Eran las nueve de la mañana en Figueroa, casi veinticuatro horas más tarde que cuando Manuel despertó en la gasolinera. En la casa del Gordo Carvajal, también se desperezaba la mitad de una pareja. El jefe abrió un ojo y miró a su lado. Vio que no estaba solo, lo que hacía bastante que no pasaba. La teniente aún estaba durmiendo.
– Vaya con ella. Qué energía se carga. Y ganas…
Bostezó y abandonó la cama. Prepararía café, y al cabo de un rato iría a la oficina. Él solía llegar a las ocho de la mañana, aunque fuese domingo; pero era la primera vez en mucho tiempo que dormía con una mujer, y eso justificaba cierto retraso. Y en verdad se aplicaba en lo de dormir, además de en lo que hubo antes. En otras ocasiones, pasaba unas horas en uno de los cuartos traseros del bar de Clemente, donde unas furcias ejercían ese negocio que dicen que es el más viejo del mundo. Hubiera supuesto que ése era el de cazador, pero los expertos sabrán. El negocio era ilegal, pero el jefe hacía la vista gorda, al igual que los demás del pueblo, porque las prostitutas no molestaban, y las mujeres de la localidad tampoco protestaban. Preferían que sus maridos se acostasen en el pueblo, donde estarían más controlados, porque lo harían furtivamente, rápido y sin ruido, a que se trasladasen a otro lugar, en donde campasen a sus anchas. La moralidad siempre se supedita a los intereses.

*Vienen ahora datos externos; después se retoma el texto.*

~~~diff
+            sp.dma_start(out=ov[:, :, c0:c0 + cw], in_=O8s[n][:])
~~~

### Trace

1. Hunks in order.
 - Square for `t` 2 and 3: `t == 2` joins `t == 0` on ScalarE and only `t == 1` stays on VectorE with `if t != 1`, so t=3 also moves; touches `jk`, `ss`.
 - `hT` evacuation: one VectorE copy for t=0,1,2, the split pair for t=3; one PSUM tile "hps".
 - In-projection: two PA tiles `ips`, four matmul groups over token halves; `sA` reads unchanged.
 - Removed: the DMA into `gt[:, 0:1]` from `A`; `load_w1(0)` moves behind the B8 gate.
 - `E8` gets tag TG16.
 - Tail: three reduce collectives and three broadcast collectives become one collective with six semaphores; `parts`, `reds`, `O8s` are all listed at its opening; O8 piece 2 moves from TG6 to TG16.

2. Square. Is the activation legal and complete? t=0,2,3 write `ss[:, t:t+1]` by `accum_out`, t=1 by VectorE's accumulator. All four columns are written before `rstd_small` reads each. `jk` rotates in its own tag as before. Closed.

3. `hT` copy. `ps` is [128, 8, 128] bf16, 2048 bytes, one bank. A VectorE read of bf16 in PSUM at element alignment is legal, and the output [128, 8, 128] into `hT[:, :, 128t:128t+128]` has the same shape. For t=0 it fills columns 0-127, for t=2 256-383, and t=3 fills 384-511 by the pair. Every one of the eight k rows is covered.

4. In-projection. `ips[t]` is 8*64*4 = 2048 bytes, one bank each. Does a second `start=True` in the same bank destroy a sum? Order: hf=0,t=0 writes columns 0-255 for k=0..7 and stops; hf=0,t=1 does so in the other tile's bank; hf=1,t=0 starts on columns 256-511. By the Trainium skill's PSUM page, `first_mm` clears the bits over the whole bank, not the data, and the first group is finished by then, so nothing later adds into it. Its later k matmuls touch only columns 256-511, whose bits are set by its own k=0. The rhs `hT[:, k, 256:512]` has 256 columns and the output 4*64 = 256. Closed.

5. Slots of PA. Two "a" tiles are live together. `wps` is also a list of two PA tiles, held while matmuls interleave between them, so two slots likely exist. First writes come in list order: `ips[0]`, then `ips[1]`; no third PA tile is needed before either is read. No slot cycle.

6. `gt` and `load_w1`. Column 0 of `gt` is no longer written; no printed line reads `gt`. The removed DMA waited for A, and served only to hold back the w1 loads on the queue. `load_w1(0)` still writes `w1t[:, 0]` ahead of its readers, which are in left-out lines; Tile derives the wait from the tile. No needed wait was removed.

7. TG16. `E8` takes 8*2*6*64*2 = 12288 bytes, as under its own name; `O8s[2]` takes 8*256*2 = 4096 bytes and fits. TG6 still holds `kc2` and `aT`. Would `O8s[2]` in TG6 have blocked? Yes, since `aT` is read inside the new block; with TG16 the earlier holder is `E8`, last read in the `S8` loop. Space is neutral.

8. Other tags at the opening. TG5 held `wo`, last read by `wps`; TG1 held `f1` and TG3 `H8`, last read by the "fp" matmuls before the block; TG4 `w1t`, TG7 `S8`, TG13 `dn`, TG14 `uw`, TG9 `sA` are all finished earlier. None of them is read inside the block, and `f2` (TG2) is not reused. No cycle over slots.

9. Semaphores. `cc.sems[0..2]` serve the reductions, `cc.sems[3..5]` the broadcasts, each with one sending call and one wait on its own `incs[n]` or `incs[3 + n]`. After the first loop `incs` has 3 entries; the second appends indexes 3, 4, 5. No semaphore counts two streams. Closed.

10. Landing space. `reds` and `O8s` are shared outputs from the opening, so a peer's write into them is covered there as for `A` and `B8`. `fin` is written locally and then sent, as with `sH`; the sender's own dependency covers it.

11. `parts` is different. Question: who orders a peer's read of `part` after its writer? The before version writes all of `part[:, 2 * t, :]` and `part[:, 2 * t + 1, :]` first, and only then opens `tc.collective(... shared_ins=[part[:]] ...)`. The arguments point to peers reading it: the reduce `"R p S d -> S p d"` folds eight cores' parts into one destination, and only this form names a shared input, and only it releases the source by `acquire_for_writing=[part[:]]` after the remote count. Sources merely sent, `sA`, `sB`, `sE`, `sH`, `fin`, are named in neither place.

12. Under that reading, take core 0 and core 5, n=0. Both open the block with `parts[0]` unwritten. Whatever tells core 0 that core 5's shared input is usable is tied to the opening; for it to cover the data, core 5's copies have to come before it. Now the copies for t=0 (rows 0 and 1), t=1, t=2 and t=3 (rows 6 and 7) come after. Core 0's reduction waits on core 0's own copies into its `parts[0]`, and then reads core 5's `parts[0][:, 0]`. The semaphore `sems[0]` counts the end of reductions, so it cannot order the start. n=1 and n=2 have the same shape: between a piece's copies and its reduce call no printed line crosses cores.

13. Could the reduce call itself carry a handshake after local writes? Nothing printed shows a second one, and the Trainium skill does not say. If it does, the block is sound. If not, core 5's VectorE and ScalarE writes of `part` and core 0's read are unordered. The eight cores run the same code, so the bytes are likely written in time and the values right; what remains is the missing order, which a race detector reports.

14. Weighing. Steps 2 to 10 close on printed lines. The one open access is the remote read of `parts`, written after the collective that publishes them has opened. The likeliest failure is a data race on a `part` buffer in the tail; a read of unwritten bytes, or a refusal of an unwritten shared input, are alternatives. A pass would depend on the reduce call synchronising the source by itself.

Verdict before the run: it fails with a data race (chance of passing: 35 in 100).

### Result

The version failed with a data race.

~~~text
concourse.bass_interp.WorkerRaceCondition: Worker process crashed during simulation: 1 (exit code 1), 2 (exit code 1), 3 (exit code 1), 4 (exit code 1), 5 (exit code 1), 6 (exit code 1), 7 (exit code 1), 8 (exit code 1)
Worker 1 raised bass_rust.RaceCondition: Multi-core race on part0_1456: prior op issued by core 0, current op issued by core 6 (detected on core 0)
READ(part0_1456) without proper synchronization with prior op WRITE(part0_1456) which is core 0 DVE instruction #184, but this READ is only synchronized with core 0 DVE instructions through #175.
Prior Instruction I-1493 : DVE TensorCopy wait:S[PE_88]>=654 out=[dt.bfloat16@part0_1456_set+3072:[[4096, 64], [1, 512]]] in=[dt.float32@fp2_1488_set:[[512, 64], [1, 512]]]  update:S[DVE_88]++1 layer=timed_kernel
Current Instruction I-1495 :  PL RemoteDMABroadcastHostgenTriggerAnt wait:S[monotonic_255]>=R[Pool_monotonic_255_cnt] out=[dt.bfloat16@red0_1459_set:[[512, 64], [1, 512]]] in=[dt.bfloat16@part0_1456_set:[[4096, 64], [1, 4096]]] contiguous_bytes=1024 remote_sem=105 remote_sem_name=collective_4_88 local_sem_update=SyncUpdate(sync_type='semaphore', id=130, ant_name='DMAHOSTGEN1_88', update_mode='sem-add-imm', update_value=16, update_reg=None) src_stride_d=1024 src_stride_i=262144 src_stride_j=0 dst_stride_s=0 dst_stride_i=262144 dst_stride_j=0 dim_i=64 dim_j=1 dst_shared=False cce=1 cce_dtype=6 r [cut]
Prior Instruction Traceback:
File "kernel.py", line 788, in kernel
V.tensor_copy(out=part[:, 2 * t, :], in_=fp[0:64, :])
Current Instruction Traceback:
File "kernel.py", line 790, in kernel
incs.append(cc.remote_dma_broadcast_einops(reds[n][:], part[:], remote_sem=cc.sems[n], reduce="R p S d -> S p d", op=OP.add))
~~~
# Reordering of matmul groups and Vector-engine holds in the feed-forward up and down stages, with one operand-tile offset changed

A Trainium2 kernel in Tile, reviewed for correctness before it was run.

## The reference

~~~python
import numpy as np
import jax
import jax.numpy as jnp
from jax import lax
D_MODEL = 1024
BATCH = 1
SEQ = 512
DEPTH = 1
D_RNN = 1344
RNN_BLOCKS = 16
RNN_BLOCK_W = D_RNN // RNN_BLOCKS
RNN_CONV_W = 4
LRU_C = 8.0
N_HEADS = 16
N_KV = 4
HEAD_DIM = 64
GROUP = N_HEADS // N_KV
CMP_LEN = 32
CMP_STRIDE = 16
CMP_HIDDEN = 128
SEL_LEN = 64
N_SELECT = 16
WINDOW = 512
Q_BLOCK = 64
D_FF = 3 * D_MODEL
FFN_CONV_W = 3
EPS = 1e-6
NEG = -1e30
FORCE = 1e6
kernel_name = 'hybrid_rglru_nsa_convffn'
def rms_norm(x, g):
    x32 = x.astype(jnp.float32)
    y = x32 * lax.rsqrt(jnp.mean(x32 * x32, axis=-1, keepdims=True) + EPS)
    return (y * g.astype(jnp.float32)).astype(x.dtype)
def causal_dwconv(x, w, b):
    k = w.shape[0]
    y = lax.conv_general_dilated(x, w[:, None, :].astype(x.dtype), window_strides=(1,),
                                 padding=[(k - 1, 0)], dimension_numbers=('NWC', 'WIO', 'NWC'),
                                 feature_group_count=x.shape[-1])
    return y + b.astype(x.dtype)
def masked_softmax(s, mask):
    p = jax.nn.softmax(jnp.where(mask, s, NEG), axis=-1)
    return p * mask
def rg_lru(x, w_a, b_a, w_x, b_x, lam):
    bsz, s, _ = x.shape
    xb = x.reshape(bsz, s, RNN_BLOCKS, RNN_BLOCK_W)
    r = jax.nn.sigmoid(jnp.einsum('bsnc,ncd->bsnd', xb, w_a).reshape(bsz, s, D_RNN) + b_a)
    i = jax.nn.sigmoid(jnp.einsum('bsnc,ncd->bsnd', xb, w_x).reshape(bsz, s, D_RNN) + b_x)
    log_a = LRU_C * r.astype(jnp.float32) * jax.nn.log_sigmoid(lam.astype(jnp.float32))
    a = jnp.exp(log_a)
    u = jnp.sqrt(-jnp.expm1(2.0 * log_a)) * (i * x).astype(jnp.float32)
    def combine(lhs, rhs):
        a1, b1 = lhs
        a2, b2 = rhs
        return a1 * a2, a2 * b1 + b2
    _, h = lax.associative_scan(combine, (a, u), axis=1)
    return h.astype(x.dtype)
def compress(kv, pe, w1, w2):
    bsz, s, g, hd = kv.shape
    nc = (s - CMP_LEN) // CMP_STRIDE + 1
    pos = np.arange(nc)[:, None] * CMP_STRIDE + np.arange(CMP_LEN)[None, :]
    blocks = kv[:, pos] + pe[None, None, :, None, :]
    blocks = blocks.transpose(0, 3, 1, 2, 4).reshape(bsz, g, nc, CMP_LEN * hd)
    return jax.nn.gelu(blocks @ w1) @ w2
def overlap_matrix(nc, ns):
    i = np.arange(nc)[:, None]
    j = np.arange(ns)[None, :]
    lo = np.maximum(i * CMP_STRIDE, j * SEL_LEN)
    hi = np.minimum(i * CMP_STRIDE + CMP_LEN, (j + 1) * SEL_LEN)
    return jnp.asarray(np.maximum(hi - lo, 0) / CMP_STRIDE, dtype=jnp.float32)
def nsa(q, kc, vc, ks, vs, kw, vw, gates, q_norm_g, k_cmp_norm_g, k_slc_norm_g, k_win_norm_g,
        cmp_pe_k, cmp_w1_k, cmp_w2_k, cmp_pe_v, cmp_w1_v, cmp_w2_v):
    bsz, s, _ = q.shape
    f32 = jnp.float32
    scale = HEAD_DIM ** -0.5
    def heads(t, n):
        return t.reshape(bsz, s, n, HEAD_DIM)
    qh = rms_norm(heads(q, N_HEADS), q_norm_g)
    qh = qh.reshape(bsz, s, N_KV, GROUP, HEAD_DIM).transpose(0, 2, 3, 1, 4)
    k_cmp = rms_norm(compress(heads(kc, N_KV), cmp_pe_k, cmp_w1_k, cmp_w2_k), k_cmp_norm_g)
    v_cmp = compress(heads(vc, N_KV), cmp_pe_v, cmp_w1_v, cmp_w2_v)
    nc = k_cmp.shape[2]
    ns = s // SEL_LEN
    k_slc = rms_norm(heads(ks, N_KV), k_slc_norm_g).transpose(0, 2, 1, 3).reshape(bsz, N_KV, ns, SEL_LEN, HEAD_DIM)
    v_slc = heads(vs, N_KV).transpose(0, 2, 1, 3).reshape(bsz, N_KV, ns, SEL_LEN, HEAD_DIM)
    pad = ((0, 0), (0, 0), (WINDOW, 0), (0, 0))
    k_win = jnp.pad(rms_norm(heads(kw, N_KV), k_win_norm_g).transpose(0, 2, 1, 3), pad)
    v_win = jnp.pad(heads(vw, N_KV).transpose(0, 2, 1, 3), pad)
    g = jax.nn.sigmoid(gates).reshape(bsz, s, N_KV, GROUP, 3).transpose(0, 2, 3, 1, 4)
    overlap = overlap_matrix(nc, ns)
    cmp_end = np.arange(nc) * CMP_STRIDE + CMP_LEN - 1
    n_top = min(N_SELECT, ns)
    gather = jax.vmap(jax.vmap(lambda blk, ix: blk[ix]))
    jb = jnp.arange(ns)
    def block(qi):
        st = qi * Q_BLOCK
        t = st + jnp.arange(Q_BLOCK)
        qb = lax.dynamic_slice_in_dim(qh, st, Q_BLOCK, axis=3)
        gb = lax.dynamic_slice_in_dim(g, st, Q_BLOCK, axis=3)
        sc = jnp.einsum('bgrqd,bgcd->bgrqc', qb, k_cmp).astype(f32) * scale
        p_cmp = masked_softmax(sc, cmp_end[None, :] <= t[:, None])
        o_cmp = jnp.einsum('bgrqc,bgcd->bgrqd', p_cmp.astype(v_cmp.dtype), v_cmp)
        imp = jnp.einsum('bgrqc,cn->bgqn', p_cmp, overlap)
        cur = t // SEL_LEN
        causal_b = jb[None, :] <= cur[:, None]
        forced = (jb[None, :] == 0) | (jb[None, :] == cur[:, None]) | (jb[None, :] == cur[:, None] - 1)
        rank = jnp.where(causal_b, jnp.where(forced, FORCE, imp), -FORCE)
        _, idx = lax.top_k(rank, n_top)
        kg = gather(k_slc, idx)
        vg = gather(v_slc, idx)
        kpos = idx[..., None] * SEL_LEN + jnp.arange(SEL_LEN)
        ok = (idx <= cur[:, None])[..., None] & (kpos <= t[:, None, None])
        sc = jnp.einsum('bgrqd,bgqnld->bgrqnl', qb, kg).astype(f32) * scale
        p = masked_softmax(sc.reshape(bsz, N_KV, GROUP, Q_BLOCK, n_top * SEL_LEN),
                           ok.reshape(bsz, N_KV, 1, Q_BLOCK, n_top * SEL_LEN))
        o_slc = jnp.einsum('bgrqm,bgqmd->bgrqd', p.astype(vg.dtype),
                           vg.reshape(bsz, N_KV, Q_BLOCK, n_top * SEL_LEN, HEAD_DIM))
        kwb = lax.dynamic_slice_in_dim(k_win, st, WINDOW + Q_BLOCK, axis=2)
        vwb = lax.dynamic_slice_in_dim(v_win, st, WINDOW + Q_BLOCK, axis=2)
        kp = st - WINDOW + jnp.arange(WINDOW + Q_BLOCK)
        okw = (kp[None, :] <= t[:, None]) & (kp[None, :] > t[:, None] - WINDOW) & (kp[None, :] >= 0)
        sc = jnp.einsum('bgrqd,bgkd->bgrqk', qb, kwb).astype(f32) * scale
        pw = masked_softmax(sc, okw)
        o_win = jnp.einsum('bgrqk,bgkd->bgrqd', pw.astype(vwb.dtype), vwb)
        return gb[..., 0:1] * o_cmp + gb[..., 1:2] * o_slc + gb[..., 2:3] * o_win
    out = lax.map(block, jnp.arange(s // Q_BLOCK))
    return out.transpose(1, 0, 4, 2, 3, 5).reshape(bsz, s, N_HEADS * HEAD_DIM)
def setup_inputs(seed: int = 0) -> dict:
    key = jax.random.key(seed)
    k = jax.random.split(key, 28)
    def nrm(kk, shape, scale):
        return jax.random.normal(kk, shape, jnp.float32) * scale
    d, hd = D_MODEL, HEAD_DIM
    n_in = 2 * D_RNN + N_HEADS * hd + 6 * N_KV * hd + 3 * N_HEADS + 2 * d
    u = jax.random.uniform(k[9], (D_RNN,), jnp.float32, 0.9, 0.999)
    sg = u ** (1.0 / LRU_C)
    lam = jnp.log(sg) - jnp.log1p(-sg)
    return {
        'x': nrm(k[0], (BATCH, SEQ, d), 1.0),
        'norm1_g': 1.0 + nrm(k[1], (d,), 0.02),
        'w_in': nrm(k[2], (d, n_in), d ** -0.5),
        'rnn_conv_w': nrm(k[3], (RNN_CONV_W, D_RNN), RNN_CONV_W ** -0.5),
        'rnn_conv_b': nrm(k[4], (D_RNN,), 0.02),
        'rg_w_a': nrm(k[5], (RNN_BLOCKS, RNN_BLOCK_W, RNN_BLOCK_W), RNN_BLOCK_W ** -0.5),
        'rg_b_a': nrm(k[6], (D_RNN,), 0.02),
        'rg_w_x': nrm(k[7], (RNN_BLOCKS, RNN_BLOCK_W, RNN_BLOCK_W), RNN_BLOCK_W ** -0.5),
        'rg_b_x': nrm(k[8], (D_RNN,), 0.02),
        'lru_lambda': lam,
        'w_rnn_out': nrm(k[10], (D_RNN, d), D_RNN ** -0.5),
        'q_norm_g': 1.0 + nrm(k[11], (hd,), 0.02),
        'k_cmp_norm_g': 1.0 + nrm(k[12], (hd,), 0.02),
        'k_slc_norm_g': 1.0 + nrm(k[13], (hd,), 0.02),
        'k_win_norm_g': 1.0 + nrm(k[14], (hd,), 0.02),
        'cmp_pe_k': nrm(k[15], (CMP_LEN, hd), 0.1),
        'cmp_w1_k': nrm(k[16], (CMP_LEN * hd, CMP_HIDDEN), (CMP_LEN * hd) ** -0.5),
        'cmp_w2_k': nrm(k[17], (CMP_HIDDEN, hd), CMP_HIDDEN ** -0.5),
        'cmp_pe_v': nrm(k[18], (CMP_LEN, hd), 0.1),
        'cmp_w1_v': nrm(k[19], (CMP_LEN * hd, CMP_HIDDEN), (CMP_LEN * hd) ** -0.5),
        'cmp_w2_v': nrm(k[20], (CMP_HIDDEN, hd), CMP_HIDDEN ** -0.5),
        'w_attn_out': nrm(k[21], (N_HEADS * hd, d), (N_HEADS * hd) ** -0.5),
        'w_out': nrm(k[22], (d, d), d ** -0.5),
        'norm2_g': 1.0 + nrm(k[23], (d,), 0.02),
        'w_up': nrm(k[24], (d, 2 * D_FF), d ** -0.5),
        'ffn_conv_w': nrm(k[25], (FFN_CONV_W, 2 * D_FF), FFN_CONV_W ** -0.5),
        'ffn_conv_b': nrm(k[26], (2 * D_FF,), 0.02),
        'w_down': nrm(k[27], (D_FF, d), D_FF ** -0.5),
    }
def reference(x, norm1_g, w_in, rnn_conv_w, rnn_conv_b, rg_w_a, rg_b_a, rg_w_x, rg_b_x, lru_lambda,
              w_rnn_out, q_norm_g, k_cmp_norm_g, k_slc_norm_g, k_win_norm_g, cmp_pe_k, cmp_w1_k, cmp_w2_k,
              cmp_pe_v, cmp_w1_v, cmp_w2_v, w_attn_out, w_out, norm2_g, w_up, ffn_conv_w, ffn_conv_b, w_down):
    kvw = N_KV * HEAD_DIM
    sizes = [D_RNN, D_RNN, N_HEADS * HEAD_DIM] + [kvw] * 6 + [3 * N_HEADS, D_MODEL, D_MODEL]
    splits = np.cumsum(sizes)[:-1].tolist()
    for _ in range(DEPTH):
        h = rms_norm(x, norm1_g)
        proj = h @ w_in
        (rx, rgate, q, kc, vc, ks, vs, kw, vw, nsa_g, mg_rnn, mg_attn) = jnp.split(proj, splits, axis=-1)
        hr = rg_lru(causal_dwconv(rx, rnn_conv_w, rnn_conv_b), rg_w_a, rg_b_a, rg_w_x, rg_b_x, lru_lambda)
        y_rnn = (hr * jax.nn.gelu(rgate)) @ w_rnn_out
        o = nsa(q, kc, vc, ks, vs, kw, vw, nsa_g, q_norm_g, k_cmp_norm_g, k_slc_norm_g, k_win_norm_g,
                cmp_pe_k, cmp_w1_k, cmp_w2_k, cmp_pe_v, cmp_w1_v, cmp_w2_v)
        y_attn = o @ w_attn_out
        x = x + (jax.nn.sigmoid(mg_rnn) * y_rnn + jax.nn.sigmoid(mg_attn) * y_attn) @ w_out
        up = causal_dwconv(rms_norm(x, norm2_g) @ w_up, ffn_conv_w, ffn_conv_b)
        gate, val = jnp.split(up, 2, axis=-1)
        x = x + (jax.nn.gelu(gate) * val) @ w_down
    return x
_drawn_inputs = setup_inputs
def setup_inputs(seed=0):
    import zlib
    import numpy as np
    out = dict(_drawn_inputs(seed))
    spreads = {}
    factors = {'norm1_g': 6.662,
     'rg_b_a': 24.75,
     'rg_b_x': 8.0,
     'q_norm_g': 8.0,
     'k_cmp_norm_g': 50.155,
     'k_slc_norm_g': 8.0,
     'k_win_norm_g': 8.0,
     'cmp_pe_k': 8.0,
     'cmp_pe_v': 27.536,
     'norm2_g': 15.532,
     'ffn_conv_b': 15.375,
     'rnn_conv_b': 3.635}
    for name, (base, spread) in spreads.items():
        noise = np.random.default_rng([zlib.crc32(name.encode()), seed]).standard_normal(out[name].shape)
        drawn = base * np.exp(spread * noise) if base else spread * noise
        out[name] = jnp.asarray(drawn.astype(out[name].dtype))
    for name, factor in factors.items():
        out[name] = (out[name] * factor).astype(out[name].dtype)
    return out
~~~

El jefe obtenía descuento por ser sordo, ciego y mudo, por lo que solía pasar de vez en cuando por el bar, para verificar y asegurarse de que no sucedía nada fuera de lo común. Él tenía, al igual que el alcalde, una cuota de cortesía, lo que equivalía a un trabajo semanal gratuito. Algunas semanas usaba su privilegio, y otras ayunaba, porque ya no gozaba de la fogosidad de la juventud. El alcalde no ayunaba nunca, a pesar de estar casado y tener medio siglo encima, y solía acudir un par de veces, la segunda usando un crédito que equivalía a gratuidad, porque no pensaba pagar. Ellas le recordaban lo que debía, pero sin intención de cobrar, tan sólo para que no ampliase la cortesía a más «fiscalizaciones».
El Gordo no dormía en el cuartito de los sudores, y al irse tan pronto podía realizar su inspección de rutina. Aquella noche había resultado excepcional en varios sentidos: la mujer estaba muy bien, con algunos kilos de más, aunque el jefe le superaba en ese detalle; sabía del asunto, aunque eso no lo hubiera aprendido en la academia; y le puso muchas ganas. Se iría aquel mismo día, pero quizá regresase a recabar algunos testimonios faltantes, o…
– No, no creo -musitó.
Le estaba llevando un café a la habitación cuando llamaron a la puerta. Dejó la taza sobre la mesilla y fue a abrir. Era Torres, quien temprano tenía mucho más aspecto de bobo que después del mediodía. Y bostezaba, pues solía seguir dormido, aunque sin cama, unas dos horas después de levantarse.
– ¿No ha visto a la teniente? -preguntó el ayudante.
– Buenos días, Torres. ¿Has descansado bien?
– Perdone, jefe. Buenos días. ¿Ha descansado usted bien?
– Muy bien, como nunca. Necesito un asesinato cada cierto tiempo para descansar tan bien.
– ¿Ha visto usted a la teniente? -insistió el hombre. Había ido a buscar a la teniente, y no a saber si aquel día el jefe durmió a pierna suelta o se la ató a la mesilla.